Got chores to do but miss your friends? Invite them to a “chore hang” errand date
Getting things done alongside your bud is a win-win
As you get older, it gets harder and harder to maintain friendships. It’s hard to make time for them as your family grows, bills pile up, and responsibilities keep cramming into your free time. It’s fairly common for plans to get canceled because you have chores that need to get done. However, a buzzworthy post on X stumbled upon a possible solution: invite your friends over for a “chore hang.”

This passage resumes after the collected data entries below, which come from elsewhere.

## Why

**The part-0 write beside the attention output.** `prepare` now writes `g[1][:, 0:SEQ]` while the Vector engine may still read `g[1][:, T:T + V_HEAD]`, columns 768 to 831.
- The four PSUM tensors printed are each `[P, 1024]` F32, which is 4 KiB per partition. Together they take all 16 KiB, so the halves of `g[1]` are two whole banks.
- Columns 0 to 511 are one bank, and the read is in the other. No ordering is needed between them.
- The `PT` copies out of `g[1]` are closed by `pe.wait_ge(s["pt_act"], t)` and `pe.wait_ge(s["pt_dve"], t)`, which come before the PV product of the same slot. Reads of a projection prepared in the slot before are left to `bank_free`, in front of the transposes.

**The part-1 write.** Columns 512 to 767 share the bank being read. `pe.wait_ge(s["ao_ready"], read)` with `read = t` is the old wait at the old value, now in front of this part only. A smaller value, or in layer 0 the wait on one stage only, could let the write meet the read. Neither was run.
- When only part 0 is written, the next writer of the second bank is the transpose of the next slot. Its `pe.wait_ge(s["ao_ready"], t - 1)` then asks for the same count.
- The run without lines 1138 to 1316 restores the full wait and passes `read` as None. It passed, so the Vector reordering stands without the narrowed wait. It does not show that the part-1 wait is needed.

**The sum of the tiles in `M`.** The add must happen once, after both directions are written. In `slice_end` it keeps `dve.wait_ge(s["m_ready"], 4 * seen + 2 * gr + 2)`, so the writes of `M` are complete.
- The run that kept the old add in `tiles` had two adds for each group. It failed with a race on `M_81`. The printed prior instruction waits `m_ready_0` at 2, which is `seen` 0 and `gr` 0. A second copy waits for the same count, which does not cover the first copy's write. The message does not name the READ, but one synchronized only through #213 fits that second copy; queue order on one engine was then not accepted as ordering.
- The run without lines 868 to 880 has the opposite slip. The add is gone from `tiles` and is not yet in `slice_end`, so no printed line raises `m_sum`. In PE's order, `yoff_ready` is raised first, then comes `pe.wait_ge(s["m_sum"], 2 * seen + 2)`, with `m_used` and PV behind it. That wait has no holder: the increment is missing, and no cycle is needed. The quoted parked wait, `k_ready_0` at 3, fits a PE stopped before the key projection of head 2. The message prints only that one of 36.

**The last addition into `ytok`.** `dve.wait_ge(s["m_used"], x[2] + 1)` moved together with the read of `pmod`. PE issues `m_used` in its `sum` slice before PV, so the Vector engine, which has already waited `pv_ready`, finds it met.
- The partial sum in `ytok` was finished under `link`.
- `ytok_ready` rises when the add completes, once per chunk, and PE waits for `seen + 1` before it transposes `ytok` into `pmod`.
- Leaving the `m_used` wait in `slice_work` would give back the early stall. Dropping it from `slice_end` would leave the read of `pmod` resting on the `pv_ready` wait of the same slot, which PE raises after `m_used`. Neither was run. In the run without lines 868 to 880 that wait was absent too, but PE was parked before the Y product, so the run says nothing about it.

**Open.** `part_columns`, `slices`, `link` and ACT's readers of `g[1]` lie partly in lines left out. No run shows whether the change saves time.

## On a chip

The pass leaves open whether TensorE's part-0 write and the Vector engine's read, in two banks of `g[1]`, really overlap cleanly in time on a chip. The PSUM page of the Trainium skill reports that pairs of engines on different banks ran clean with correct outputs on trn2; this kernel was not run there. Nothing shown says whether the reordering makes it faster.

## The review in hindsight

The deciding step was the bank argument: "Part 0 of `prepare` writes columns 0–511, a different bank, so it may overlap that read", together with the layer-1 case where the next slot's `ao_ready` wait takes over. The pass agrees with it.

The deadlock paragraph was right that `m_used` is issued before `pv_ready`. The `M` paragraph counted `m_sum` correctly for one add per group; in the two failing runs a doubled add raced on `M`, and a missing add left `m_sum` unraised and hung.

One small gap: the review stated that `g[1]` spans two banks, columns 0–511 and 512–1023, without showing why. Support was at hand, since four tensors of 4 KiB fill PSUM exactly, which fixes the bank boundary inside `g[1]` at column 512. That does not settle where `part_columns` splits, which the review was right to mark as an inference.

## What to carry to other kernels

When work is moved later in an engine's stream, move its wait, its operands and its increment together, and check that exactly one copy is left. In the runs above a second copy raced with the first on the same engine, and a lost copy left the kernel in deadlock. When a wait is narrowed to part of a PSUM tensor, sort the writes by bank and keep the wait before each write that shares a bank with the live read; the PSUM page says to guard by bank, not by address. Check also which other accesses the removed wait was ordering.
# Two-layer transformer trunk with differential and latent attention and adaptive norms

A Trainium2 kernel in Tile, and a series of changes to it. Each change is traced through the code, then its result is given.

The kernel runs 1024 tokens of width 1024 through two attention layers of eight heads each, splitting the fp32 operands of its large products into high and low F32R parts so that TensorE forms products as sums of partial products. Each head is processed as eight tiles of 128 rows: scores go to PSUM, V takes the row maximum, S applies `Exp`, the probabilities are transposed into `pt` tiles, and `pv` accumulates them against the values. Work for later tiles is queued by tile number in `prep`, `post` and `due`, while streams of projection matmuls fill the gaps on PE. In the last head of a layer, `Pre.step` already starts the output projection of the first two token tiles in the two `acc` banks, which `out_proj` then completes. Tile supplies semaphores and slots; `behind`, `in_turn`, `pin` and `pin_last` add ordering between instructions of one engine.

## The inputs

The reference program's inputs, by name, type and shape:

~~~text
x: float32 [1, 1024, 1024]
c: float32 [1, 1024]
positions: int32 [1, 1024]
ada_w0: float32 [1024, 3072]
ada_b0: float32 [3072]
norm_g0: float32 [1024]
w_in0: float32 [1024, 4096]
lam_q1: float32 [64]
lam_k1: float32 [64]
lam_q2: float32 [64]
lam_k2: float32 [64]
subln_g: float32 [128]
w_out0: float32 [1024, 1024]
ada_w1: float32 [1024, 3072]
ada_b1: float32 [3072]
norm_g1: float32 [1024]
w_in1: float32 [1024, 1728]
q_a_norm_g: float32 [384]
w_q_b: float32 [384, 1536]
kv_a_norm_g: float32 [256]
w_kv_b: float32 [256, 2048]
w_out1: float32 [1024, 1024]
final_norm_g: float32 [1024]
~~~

Lawyer and humor columnist Eli McCann (@EliMcCann) shared online that his husband needed to get some gardening done, but wanted to catch up with friends at the same time. So he just invited them over in shifts! Not to ask them to pitch in, but to just keep him company and enjoy a popsicle as he weeded and planted in his yard.
This inspired hundreds of comments on X and Instagram:
“I love this! I’ve needed to go through a costly storage unit for years, but it’s creepy to go alone. So I haven’t done it. I don’t even want help. Just company 😆”
“We all need a friend who will just keep us company while we do our drudgery.”
“This is so me. Like please, sit in the kitchen area while I cook. No, you don’t need to do anything. Not a single thing but exist with me.”
This idea of hanging out with one friend while getting some needed errands or house work done comes at an era of mass loneliness in the United States. A 2024 poll by the American Psychiatry Association showed that one in three Americans are lonely every week. A study from Colorado State University showed that 40% of Americans that were surveyed didn’t feel as close to their friends as they wanted to be. In part, this is due to the fact, according to MSNBC and other sources, that most Americans are overworked, needing multiple jobs to make ends meet and using whatever little free time they have on necessary home tasks rather than leisure or hanging out with friends.
But we need to make time for our friends, not just to make us feel better emotionally and psychologically, but for our physical health, too. A 2023 study from the U.S. Surgeon General showed that a lack of social connection can negatively impact your heart and blood pressure while also increasing your risk of a stroke. That same study compared the lack of social connection as unhealthy as smoking 15 cigarettes per day!
While there are large society-based issues that need to be tackled to resolve this problem, there are small solutions that you can do to improve any loneliness you feel, increase your quality time with friends, get your stuff done, and decrease your risk of a heart attack. Similar to the “errand dates” trend on TikTok, a “chore hang” or whatever you’d like to call it can help achieve all of those issues.
If you have to get your clothes clean, grab a friend and give them a coffee to chat with while you wait for the dryer. If you need to clean out your shed, get a six-pack to share with a bud and offer them any items you were going to put up at a garage sale. Make a pizza and share it with a few friends friends while you dust and clean the rest of the apartment. The worst that could happen is that they politely decline and you end up doing your tasks alone anyway.
Life is a team sport, no matter how much of a solo journey it can become. All it takes to improve isolation is an invitation.